As arboviroses constituem um grupo de microorganismos que compartilham a característica comum de serem transmitidos por artrópodes (mosquitos de vários gêneros, incluindo o Aedes aegypti, além de carrapatos e alguns tipos de moscas hematófagas) para hospedeiros vertebrados (essencialmente o ser humano, alguns animais domésticos e espécies silvestres). Trata-se de doenças de distribuição predominantemente tropical causadas por um grupo heterogêneo de vírus, dos quais são conhecidos aproximadamente 130 tipos. Os arbovírus (termo derivado da expressão em inglês arthropod borne virus, para designar o tipo de agente viral veiculado por artrópodes) reproduzem-se no interior dos vetores artrópodes sem alterar suas expectativas de vida ou fecundidade.
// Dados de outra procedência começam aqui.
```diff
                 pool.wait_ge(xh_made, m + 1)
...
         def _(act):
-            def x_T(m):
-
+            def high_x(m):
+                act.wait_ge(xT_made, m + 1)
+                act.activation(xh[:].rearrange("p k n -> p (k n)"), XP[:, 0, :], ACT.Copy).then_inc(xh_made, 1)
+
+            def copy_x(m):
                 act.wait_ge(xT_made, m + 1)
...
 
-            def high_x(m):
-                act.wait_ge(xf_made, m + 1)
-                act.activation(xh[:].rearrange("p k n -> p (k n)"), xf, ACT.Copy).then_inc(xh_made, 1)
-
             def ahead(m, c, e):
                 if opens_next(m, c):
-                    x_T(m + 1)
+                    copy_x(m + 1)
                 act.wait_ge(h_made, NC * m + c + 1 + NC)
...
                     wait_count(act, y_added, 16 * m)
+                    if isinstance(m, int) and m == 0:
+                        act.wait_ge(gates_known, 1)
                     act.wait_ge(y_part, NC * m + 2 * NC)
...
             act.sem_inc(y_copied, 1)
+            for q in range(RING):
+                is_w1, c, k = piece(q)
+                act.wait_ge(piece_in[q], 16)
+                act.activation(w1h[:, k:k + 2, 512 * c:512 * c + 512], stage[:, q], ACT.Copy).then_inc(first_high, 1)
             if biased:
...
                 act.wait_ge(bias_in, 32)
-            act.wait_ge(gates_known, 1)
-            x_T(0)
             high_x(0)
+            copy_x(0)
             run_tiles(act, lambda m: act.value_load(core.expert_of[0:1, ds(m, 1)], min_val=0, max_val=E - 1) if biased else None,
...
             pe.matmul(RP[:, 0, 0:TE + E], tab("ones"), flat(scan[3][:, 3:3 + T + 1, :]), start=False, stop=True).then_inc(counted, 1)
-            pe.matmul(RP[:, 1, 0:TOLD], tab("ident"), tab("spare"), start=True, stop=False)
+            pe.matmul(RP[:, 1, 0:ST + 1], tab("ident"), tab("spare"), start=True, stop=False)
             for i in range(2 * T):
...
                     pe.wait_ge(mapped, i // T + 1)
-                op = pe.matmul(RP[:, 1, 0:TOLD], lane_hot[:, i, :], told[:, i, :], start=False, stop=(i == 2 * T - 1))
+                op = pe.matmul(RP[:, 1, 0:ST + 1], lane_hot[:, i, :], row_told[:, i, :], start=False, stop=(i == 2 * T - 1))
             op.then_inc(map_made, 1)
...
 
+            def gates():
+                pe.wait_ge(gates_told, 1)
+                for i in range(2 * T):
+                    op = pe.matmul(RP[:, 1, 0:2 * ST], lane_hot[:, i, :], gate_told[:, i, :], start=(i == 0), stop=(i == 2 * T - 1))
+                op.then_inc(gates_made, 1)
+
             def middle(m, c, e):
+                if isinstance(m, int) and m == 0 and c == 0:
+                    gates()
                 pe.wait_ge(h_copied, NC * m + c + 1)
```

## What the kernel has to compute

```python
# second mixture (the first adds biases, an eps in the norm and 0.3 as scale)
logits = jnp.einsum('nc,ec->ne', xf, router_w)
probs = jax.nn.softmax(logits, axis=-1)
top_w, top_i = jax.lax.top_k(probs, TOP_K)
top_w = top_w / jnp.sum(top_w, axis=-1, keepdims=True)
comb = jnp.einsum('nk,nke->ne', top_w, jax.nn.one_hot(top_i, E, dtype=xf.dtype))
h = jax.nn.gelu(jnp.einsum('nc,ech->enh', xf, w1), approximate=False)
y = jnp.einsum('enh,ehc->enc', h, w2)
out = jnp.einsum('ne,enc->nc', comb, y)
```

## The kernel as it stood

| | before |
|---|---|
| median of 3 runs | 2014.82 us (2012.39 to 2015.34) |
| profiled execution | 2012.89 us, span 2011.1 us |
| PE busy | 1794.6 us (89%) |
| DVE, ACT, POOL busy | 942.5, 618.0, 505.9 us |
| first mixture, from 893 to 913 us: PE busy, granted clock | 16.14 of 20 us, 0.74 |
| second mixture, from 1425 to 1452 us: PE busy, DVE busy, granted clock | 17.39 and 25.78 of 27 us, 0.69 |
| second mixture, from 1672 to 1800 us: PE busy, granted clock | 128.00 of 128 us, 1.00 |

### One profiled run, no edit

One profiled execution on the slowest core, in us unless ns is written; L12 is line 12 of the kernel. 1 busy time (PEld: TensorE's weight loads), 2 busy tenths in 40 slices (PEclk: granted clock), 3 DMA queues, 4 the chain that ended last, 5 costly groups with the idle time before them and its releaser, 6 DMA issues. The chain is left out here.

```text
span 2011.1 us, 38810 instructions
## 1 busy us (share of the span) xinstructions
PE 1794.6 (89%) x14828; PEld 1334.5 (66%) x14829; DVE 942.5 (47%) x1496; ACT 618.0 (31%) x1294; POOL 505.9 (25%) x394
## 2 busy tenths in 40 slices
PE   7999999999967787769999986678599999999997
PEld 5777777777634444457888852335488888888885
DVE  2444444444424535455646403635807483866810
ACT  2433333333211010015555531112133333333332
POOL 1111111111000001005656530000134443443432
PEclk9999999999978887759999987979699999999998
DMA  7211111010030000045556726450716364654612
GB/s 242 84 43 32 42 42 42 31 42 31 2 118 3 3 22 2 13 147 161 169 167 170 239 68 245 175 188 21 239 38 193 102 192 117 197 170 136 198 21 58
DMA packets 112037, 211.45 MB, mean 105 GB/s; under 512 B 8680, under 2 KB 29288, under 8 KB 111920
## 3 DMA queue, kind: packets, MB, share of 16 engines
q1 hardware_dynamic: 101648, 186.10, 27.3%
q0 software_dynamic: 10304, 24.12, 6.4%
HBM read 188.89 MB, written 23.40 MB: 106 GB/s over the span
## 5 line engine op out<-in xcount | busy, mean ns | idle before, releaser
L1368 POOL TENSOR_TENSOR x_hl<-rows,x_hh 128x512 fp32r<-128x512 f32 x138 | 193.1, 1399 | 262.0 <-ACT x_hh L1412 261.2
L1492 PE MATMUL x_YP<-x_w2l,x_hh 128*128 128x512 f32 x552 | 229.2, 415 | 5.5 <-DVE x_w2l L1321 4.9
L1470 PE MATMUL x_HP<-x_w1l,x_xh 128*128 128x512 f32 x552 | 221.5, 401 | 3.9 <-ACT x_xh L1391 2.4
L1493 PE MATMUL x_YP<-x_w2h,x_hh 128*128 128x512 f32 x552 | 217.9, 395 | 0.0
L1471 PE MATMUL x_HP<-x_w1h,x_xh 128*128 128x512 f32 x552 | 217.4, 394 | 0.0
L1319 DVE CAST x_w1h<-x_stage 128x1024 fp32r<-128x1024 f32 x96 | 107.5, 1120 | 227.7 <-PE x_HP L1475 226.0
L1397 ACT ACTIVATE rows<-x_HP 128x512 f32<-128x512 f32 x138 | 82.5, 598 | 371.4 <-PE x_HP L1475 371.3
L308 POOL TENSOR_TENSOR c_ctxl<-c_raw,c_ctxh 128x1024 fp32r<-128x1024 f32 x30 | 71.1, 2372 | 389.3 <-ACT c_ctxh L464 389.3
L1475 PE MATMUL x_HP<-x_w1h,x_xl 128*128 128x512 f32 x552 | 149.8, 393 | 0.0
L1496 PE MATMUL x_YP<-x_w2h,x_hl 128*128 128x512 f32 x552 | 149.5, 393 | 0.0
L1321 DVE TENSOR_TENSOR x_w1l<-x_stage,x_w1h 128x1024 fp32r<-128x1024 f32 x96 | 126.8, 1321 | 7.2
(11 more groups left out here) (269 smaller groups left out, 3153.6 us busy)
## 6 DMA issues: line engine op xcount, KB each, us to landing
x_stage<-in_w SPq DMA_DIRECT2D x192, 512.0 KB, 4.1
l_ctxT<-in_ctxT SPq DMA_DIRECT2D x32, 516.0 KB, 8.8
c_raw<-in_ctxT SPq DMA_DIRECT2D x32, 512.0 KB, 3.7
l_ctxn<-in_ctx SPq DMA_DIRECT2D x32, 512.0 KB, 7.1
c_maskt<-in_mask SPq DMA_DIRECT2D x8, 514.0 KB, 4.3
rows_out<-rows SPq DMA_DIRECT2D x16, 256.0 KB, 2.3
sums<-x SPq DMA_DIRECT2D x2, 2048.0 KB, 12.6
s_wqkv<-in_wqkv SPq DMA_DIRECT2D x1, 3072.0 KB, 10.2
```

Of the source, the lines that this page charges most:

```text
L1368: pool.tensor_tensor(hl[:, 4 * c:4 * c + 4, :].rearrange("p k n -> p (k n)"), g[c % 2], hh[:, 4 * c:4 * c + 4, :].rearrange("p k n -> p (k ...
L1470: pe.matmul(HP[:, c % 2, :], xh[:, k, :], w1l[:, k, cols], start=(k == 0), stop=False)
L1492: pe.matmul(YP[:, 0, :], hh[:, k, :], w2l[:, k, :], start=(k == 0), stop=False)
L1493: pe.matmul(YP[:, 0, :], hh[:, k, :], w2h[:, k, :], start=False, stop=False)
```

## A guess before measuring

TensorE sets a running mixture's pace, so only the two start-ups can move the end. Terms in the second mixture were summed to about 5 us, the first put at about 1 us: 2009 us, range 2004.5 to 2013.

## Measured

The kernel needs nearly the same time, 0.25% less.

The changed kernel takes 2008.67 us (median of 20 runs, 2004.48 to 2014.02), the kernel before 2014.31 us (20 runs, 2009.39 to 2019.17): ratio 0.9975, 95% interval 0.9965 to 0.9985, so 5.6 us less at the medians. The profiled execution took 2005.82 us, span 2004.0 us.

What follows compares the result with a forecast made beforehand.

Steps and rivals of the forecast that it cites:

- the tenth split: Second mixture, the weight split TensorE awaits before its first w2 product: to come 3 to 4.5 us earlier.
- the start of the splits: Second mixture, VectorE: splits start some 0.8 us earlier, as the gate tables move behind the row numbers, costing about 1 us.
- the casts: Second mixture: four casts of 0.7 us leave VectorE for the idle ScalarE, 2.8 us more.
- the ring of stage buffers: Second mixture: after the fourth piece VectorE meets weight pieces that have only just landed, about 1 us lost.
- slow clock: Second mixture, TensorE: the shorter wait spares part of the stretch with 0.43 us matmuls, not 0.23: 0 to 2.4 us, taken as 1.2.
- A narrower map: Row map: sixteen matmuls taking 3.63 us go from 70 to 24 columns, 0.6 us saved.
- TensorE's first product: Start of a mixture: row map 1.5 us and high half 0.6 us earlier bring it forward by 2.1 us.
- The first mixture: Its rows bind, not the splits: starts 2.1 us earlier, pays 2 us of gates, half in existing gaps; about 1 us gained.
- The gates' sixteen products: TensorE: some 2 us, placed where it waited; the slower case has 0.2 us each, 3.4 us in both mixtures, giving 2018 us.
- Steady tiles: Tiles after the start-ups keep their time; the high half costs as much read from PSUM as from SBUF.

São então transmitidos pela picada ou ferroada desses insetos infectados nos hospedeiros vertebrados. Três tipos de manifestações clínicas são comuns: polialgia febril (síndrome tipo dengue); febres hemorrágicas (de evolução freqüentemente grave); meningo-encefalites (de evolução freqüentemente grave, terminando com a morte ou recuperação com seqüelas neurológicas). A profilaxia depende da existência de vacinas (como as que combatem a febre amarela, a encefalite transmitida por carrapatos, a encefalite japonesa) e do controle dos vetores.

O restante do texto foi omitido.